INSTRUCTIONS FOR THE TASK:
Among the records below, find the line that has "# A change to a kernel"; from there, give the lines again exactly, and stop after the line that has "x: float32 [8, 128, 512]".

SUPPLIED RECORDS:
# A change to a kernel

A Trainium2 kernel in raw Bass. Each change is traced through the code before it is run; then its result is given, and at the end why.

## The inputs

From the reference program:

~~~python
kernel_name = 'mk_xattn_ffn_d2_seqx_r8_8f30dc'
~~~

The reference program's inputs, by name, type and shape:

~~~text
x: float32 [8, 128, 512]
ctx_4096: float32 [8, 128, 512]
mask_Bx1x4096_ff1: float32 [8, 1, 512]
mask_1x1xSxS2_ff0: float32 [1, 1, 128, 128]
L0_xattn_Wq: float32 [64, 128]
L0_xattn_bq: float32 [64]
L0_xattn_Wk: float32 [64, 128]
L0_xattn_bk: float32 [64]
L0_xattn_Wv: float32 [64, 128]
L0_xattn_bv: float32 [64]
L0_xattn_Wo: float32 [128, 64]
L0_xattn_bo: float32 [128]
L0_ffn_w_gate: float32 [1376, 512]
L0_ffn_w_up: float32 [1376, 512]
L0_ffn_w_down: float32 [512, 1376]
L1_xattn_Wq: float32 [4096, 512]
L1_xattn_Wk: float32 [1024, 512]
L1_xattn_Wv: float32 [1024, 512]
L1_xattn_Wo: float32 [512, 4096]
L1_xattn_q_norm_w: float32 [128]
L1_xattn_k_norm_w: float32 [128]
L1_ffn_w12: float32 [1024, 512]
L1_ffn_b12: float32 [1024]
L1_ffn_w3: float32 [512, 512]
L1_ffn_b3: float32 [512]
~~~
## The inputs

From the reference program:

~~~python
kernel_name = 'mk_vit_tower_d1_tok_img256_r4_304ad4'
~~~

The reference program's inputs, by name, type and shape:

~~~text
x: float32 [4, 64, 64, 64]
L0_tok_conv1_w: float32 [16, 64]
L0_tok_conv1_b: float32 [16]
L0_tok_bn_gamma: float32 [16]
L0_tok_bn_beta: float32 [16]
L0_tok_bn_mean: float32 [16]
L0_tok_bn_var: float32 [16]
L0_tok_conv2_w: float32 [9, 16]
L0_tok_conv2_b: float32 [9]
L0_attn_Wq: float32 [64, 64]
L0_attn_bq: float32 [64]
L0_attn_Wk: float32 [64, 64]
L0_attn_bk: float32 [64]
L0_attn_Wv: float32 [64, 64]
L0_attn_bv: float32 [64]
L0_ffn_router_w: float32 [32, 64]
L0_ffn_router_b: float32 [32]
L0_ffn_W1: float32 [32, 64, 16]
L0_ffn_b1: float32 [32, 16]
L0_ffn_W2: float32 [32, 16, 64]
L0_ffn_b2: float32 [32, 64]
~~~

...

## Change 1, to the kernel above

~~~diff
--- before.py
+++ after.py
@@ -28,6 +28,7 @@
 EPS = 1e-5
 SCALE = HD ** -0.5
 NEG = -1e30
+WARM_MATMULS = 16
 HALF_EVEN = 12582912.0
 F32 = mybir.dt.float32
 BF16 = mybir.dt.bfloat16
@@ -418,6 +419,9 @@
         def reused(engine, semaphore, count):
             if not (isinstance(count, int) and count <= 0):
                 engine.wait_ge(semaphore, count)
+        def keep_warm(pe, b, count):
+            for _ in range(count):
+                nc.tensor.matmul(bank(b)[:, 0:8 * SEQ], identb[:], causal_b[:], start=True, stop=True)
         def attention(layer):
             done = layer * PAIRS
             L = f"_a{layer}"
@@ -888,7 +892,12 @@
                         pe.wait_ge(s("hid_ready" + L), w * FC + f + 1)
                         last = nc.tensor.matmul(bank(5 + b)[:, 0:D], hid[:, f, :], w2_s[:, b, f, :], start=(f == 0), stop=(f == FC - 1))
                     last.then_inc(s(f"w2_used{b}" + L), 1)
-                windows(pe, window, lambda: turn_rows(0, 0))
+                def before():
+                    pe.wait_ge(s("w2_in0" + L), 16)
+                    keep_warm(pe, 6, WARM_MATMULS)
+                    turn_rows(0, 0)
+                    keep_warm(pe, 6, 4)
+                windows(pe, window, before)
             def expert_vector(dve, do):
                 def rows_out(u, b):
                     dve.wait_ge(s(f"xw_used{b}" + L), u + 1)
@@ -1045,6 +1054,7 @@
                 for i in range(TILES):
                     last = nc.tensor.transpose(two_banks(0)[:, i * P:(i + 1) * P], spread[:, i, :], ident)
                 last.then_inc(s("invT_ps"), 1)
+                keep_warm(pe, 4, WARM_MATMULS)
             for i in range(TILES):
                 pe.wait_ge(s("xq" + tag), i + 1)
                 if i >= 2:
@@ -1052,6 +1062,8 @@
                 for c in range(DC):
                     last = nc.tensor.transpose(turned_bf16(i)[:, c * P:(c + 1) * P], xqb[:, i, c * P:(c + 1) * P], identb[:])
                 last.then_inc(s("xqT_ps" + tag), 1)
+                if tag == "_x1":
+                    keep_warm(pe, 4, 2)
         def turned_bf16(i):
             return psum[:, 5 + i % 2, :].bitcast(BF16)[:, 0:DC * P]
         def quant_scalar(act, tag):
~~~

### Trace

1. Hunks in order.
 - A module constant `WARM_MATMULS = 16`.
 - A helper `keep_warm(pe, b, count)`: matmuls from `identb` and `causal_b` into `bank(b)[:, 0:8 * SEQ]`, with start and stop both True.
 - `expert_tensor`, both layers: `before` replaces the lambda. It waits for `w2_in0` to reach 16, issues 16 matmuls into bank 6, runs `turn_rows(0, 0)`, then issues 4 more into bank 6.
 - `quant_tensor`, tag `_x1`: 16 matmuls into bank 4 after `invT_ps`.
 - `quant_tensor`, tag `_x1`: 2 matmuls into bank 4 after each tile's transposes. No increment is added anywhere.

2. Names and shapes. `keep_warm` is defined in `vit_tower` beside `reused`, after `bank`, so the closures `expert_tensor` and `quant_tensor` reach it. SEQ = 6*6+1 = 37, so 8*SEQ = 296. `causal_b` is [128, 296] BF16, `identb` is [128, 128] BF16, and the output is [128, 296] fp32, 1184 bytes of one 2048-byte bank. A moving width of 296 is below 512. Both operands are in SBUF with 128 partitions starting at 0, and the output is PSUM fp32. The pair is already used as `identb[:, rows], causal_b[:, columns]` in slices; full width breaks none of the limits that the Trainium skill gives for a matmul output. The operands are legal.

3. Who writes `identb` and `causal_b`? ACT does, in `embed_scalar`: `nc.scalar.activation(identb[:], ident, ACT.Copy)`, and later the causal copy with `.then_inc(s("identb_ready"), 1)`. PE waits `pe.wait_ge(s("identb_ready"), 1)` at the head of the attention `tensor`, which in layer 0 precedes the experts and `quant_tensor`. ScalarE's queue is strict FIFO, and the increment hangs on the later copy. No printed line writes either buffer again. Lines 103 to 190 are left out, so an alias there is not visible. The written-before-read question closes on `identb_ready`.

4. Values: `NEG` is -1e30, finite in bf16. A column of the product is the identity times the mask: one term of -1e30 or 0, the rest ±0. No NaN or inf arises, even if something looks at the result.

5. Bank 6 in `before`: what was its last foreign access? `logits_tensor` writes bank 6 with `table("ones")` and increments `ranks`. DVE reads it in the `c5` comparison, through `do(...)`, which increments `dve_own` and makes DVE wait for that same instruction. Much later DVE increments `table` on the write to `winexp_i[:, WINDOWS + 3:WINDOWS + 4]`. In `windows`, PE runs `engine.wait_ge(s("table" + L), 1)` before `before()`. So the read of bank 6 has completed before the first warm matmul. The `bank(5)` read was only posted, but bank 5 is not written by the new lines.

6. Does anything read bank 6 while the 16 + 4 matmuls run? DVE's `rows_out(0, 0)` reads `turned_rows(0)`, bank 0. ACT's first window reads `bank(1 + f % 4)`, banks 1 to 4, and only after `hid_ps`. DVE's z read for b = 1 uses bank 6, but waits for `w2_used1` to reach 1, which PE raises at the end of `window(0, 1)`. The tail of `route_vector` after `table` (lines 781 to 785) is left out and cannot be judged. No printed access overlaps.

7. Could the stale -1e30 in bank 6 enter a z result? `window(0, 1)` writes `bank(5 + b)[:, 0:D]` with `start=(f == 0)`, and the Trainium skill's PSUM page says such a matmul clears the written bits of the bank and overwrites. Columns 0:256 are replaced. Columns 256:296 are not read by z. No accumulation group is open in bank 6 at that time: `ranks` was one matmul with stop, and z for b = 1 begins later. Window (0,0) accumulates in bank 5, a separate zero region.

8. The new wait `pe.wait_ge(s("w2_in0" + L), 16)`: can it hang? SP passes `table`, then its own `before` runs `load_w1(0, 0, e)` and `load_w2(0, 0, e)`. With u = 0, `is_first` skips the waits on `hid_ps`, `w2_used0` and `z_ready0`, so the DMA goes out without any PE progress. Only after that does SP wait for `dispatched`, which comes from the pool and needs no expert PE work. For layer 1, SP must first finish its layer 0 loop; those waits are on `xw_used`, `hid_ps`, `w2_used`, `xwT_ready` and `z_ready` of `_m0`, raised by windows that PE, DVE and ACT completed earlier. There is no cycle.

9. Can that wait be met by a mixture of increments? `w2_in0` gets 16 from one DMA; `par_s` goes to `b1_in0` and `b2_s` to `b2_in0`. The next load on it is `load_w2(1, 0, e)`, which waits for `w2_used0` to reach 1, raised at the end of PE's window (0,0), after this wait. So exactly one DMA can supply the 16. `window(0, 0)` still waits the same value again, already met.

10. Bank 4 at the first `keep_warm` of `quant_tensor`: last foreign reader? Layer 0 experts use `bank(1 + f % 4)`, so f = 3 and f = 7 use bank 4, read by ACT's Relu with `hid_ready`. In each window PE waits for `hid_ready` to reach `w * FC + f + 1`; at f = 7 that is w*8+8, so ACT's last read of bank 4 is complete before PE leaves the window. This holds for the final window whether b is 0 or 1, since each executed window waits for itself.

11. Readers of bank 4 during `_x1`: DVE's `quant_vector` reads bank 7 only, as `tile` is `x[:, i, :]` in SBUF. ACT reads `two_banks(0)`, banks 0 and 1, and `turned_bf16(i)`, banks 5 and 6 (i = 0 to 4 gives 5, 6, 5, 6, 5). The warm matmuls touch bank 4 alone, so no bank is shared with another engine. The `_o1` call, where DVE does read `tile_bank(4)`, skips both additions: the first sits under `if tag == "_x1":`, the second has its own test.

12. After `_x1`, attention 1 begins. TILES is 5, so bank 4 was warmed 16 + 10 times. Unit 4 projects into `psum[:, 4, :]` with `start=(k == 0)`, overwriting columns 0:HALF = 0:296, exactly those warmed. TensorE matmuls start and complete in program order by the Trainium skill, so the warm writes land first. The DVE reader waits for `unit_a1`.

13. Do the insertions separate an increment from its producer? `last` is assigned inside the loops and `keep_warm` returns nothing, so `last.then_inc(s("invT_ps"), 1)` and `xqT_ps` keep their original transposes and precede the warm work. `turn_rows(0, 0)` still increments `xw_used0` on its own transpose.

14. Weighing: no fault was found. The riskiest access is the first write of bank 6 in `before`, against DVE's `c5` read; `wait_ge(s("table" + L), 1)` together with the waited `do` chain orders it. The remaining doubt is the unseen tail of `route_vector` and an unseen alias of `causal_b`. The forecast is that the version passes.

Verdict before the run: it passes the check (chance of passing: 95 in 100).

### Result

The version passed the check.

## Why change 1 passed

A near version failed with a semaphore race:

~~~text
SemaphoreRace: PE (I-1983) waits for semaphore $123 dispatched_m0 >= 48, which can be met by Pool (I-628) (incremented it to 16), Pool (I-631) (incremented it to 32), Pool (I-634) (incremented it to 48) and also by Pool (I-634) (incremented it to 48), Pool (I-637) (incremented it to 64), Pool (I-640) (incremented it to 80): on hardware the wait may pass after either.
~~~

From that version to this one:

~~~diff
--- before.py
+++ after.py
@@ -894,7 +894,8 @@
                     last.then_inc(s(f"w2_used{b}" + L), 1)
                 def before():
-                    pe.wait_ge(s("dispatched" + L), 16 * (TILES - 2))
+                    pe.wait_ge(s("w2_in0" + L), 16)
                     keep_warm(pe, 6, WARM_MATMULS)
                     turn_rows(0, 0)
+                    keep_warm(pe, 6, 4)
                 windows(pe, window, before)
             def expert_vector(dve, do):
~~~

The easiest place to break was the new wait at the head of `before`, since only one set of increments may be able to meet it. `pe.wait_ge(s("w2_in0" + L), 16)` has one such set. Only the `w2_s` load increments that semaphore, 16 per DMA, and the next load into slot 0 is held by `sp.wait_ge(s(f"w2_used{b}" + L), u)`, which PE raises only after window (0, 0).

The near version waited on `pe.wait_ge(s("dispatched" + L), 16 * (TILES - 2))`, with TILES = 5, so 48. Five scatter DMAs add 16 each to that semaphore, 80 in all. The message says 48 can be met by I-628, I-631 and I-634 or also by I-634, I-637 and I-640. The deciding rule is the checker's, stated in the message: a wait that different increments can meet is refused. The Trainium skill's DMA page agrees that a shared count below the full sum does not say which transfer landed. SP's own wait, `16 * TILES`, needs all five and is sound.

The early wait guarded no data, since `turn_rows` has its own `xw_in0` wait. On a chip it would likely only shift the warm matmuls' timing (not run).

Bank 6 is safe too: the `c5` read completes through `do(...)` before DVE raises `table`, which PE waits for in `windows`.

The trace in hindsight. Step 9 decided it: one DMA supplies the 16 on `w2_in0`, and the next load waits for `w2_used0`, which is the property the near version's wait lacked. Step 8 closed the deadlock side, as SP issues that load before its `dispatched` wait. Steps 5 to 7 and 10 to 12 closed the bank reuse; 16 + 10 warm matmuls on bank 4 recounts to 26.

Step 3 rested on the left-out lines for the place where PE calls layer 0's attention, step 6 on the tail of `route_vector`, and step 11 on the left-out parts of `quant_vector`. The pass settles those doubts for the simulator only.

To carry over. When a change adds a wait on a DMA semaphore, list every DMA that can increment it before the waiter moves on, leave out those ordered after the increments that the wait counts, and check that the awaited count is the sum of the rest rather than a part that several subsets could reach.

SOLVED PROBLEM:
# A change to a kernel

A Trainium2 kernel in raw Bass. Each change is traced through the code before it is run; then its result is given, and at the end why.

## The inputs

From the reference program:

~~~python
kernel_name = 'mk_xattn_ffn_d2_seqx_r8_8f30dc'
~~~

The reference program's inputs, by name, type and shape:

~~~text
x: float32 [8, 128, 512]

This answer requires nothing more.